Down on Mill Street |

Down on Mill Street

Katie Redding
The Aspen Times
Aspen, CO Colorado
Paul Conrad The Aspen Times

ASPEN ” The tenant profile at the Mill Street Commercial Center could look very different in November.

At least three businesses ” Aspen Tile, Alps Video and White Pheonix Kung Fu and Tai Chi ” will be leaving their spaces when their leases expire at the end of October. Green Dry Cleaning and Laundry, the only Laundromat in town, is still in negotiations with the owner.

“We’re hoping we can stay,” said owner Ryan Chadwick.

In June 2007, the building was purchased by a group of investors led by Aspen attorney Andy Hecht. The investors paid $13.3 million for the 20,000-square-foot building.

Notices sent to tenants in August 2007 gave them the option to sign a new three-year contract with a rent increase as high as 30 percent or letting their current leases expire this month. Businesses were given just a few days to decide. This year, tenants who declined to sign last year’s lease were told they must pay a lump sum before signing a new lease “and take a rent increase.

“If I handed them $8,000 for the last year, then I would have had the opportunity to sign a new lease for 30 percent more than I pay today,” said Steve Stevens, owner of Alps Video.

Stevens has decided not to re-open his business elsewhere. Instead, he has listed his entire collection of movies on

Aspen Tile plans to move down the street to Obermeyer Place, after 24 years at its current location. Last year, owner Tim Fortier explained that he was able to buy three spaces there for $1.7 million, so his mortgage payment will be the same as his current rent. If he had stayed at the Mill Street Commercial Center, his monthly payment would have increased by more than 30 percent, he said.

Michael Franke, of White Pheonix Kung Fu and Tai Chi, did not yet have details about whether or where the studio would move, but he released this statement: “Grand Master Joel Castillo is not interested in any way, shape or form in signing a new lease at any price.”

Mike Wampler of Aspen Velo bike shop, did not sign the new lease last year, but he decided to sign this year. He said he has children to support and that he doesn’t think he will find another place in Aspen that will be any more affordable.

Several of the tenants did take the option to sign a three-year lease last year.
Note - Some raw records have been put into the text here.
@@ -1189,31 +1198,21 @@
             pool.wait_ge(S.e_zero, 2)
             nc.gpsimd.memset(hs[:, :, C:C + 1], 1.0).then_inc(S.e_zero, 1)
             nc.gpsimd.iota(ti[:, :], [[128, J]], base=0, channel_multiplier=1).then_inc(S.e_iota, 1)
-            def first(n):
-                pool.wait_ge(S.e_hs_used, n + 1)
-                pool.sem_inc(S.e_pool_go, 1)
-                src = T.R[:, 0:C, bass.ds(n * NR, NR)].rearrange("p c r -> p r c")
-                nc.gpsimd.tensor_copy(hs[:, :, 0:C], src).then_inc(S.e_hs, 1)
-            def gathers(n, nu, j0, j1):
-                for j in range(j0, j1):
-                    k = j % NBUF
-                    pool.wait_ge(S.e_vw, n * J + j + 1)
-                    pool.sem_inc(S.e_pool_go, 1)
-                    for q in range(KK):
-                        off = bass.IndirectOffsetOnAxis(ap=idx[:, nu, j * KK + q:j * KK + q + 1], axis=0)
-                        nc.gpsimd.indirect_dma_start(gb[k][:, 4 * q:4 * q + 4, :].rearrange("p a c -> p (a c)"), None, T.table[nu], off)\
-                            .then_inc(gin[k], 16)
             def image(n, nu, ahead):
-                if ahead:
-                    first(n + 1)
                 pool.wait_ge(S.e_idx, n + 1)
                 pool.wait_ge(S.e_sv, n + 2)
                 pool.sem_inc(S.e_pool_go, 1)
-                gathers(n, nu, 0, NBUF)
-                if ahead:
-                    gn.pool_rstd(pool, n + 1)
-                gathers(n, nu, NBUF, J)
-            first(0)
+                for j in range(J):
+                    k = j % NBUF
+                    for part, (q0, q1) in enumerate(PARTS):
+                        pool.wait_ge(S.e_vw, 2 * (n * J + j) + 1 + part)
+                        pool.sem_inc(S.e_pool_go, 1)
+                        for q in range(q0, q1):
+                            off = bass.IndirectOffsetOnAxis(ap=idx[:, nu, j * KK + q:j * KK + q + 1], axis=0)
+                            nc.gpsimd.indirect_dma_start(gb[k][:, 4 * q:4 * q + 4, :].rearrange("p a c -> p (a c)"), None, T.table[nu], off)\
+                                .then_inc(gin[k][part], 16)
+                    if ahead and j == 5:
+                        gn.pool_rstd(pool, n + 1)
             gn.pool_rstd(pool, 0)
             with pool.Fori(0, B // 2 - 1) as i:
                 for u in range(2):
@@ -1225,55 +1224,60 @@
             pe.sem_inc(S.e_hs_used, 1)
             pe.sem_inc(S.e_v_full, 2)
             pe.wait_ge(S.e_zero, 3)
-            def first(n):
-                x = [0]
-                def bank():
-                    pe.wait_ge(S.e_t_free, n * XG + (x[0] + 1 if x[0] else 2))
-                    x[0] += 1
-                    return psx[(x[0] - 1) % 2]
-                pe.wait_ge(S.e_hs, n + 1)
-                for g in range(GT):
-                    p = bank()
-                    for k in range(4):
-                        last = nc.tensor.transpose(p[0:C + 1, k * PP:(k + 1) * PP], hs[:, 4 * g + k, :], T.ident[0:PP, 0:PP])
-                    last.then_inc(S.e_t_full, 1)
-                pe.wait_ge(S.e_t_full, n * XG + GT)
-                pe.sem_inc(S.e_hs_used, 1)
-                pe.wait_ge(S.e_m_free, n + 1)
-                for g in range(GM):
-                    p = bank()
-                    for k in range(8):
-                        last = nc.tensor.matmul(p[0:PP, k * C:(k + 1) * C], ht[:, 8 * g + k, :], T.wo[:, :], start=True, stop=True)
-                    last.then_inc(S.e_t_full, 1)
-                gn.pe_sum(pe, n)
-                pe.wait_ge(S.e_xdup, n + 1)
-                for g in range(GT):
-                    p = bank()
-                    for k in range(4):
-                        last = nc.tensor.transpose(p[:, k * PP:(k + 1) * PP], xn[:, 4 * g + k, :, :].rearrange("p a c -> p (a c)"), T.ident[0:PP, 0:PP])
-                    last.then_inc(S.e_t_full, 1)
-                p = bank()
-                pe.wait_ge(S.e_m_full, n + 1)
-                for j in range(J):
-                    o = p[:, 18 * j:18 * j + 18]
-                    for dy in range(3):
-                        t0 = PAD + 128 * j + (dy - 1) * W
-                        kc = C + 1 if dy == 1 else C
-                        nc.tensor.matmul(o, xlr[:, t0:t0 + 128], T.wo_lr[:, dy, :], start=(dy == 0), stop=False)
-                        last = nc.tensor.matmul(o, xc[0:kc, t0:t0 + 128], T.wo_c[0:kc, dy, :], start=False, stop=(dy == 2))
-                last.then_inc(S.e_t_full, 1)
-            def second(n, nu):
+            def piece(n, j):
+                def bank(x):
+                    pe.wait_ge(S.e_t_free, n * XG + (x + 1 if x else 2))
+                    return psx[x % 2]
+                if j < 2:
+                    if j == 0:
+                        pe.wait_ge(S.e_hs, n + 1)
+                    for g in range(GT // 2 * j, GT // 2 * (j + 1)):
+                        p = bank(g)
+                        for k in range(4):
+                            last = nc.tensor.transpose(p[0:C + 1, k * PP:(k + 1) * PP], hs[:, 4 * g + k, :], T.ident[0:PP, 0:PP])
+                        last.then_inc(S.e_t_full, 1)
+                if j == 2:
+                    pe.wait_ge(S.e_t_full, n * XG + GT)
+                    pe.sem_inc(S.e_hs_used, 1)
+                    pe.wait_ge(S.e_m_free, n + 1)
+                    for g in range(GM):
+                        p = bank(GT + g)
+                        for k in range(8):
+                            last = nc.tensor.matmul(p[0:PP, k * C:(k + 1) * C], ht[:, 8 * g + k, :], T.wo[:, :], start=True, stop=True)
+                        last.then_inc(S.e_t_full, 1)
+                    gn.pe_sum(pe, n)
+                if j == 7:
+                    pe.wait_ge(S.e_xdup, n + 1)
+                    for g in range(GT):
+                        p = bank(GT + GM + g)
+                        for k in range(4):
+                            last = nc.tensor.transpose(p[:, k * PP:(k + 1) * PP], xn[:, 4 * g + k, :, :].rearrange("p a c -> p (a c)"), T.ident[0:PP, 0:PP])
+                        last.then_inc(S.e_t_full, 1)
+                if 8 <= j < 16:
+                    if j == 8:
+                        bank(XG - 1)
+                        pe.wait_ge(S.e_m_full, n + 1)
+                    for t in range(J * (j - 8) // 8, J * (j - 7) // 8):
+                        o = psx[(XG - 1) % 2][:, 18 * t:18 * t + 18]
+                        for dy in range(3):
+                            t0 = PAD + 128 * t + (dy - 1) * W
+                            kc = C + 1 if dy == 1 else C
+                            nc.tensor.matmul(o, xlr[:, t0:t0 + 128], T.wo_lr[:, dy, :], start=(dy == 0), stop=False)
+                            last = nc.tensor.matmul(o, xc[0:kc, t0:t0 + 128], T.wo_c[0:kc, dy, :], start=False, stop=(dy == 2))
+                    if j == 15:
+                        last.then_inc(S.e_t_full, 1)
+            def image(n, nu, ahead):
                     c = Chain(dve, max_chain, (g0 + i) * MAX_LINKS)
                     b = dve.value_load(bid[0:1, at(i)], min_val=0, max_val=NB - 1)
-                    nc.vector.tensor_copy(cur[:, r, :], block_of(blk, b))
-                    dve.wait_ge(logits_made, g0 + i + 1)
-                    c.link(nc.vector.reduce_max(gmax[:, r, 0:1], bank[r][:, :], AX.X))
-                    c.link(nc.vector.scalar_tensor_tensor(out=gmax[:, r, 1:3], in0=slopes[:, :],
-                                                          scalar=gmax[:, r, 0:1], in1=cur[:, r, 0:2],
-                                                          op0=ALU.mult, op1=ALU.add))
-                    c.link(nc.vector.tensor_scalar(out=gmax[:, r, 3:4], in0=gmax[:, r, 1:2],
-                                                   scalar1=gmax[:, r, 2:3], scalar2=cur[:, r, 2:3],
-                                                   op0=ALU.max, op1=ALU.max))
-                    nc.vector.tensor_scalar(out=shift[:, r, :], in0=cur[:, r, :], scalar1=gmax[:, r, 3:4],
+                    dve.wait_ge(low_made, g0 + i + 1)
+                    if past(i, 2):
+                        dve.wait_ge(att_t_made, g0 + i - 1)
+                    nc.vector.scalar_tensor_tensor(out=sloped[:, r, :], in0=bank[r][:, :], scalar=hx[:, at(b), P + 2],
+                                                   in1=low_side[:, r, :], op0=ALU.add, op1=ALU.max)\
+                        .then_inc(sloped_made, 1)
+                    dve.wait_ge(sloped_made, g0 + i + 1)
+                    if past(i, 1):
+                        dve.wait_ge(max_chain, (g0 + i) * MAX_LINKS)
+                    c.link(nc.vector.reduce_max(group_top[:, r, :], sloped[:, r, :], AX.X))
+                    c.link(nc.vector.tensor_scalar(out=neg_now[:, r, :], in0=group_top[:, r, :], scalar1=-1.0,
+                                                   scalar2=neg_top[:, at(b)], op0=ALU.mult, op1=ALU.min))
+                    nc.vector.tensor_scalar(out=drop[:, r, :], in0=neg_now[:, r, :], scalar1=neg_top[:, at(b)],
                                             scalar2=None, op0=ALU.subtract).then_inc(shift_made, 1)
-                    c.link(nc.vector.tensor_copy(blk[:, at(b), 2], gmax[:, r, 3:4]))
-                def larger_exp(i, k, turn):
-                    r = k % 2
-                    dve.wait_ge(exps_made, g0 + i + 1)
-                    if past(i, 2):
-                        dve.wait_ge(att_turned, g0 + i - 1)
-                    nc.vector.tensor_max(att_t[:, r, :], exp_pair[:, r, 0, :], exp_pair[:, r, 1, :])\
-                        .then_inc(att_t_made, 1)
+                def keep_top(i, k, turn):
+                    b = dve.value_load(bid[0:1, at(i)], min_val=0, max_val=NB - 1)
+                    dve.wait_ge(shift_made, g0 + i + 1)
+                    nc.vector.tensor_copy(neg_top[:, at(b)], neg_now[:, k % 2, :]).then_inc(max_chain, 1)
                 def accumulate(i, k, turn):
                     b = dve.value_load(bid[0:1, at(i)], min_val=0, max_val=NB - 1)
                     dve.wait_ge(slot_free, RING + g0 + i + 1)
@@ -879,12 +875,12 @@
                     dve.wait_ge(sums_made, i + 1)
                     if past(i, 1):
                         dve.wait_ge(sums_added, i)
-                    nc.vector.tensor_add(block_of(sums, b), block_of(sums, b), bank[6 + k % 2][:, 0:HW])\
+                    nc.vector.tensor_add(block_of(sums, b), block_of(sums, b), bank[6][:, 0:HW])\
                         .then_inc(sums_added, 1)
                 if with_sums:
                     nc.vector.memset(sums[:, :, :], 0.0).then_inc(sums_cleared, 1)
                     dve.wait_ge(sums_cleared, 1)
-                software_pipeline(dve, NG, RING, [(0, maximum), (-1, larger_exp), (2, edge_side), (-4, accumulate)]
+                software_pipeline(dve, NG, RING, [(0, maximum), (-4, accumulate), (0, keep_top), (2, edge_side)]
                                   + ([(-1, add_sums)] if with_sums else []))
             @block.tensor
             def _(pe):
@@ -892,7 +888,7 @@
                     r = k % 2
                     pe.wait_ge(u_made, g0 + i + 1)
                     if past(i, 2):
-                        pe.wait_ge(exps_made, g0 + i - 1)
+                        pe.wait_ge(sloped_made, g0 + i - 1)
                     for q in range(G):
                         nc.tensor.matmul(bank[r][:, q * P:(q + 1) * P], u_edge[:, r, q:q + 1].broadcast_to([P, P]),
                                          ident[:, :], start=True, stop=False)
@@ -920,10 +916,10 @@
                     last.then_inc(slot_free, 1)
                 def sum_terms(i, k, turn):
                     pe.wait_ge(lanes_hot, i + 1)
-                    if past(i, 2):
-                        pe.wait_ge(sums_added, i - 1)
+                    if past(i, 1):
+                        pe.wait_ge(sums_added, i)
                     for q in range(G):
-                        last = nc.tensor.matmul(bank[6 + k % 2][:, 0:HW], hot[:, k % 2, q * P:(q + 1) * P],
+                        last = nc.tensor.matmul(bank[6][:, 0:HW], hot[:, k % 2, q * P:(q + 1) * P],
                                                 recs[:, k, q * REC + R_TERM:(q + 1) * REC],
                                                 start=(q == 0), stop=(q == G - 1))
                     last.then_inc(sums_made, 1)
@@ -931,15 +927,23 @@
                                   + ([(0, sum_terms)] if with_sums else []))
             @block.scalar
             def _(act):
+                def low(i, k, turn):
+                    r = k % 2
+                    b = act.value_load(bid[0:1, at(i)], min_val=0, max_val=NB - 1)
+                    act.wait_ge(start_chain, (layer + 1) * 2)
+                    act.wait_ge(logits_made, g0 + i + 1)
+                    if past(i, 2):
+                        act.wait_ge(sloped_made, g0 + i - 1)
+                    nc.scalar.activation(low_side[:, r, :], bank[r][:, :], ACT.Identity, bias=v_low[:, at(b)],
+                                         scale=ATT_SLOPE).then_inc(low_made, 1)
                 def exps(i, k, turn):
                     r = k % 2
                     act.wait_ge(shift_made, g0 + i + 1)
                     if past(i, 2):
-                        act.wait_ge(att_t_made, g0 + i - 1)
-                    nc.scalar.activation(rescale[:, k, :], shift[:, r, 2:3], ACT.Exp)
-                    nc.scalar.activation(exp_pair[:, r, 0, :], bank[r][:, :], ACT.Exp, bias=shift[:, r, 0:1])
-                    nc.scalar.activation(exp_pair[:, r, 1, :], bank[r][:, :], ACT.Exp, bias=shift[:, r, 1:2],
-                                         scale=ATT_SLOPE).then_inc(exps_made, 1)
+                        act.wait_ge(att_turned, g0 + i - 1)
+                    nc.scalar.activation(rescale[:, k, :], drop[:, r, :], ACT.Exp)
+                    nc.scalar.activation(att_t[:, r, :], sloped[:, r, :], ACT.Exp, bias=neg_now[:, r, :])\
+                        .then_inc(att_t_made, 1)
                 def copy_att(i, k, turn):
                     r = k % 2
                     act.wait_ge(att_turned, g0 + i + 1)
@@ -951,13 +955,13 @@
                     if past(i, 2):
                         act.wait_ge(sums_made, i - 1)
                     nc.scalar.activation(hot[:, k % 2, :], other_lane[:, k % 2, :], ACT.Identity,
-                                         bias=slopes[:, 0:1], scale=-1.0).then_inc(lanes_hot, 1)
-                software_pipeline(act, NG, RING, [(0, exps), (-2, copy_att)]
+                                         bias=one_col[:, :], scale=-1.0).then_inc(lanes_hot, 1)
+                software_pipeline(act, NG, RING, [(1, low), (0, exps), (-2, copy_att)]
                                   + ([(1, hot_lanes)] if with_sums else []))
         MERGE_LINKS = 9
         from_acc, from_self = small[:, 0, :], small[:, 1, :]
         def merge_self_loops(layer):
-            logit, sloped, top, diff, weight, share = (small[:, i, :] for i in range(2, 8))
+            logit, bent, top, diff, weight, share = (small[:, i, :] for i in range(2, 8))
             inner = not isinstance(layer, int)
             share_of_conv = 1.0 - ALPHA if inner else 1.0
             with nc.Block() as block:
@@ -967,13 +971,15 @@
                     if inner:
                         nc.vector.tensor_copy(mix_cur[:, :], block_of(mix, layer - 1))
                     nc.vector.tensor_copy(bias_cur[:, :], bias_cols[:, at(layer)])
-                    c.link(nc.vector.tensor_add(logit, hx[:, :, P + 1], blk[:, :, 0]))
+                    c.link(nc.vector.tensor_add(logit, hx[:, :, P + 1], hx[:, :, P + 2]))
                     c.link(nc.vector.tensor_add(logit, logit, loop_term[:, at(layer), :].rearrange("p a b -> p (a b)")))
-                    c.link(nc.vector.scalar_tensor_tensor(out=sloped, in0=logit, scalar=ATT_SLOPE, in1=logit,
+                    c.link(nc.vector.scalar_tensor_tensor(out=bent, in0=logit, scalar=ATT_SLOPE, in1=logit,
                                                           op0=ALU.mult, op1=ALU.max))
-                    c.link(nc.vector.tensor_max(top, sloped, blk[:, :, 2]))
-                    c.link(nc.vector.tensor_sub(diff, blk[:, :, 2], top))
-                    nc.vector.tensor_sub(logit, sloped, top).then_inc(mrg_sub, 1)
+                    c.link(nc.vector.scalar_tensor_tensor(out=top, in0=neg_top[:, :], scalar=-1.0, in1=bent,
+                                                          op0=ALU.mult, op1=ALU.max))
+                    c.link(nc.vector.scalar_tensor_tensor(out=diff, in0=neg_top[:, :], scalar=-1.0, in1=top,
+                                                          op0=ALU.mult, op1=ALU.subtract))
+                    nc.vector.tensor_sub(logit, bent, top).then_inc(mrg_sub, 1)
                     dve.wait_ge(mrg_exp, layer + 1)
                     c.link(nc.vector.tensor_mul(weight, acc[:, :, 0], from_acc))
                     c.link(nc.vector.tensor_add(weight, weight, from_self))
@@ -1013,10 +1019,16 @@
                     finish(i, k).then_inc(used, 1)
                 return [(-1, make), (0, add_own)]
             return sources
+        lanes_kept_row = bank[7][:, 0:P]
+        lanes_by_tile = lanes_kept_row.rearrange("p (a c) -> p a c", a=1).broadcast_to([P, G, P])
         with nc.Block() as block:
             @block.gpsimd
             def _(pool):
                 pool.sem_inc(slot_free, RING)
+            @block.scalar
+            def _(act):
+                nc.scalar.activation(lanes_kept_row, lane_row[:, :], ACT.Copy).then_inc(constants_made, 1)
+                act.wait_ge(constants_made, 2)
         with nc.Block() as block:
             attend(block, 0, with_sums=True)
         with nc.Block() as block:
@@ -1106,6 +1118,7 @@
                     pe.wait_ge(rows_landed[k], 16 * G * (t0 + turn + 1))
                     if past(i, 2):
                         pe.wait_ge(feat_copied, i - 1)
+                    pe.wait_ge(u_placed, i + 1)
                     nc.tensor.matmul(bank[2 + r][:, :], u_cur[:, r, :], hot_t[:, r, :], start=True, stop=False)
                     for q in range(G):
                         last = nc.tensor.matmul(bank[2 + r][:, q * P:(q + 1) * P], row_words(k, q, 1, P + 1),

One tenant, who asked to remain anonymous, explained that his monthly fees went from $2,200 to $3,300, adding an additional $15,000 to his costs each year.

“I’m stuck now until November of 2010,” he said.

Chris McLaughlin, the owner of Aspen Repair, signed the new lease last year in order to get the security of having his shop open for three more years.

But he noted that his expenses have gone up with the new owners, particularly because of the Common Area Maintenance (CAM) fees.

The old owners hired someone to empty the trash regularly and occasional maintenance workers, he said. Now, there is a professional management company caring for the building.

“The building is looking better all the time,” he acknowledged. But he noted that the cost of all the maintenance ” from leaf-blowers to wasp-removers ” is passed on to the tenants.

Walter Voight, owner of Walter’s Carpet, said he accepted what he called a “slight” increase in monthly fees in return for being able to stay in the same place.

“I just didn’t want the hassle,” he said. “How are you going to find another place in Aspen?”

A.P. Limberios, owner of Downtown Detail, signed his lease just as the new owners came onboard last year. But he noted that his rent will go up 5 percent this year, and he expected his CAM charges would as well. The increases, coupled with the declining economy, make him nervous. Last month, he said, his business was down 45 percent from last year.

“It’s getting tough. It’s scary,” he said. “I’m nervous.”

But he pointed out that he can always move his business elsewhere, if rents in Aspen become untenable. But he worried that Aspenites will soon either have to drive long distances for basic services or pay exorbitant amounts.

“You want to pay $500 for me to wash your car?” he asked.

Representatives from Katie Reed Management, which manages the property, did not return phone calls seeking comments about the leases.

The area is zoned Service-Commercial-Industrial by the city. City code says the intention of the zone is “preserve and enhance locally-serving, primarily non-retail small business areas to ensure a more balanced permanent community; to protect the few remaining such small business parks historically used primarily for light industrial uses, manufacturing, repair, storage and servicing of consumer goods, with limited retail, showroom, or customer reception areas.”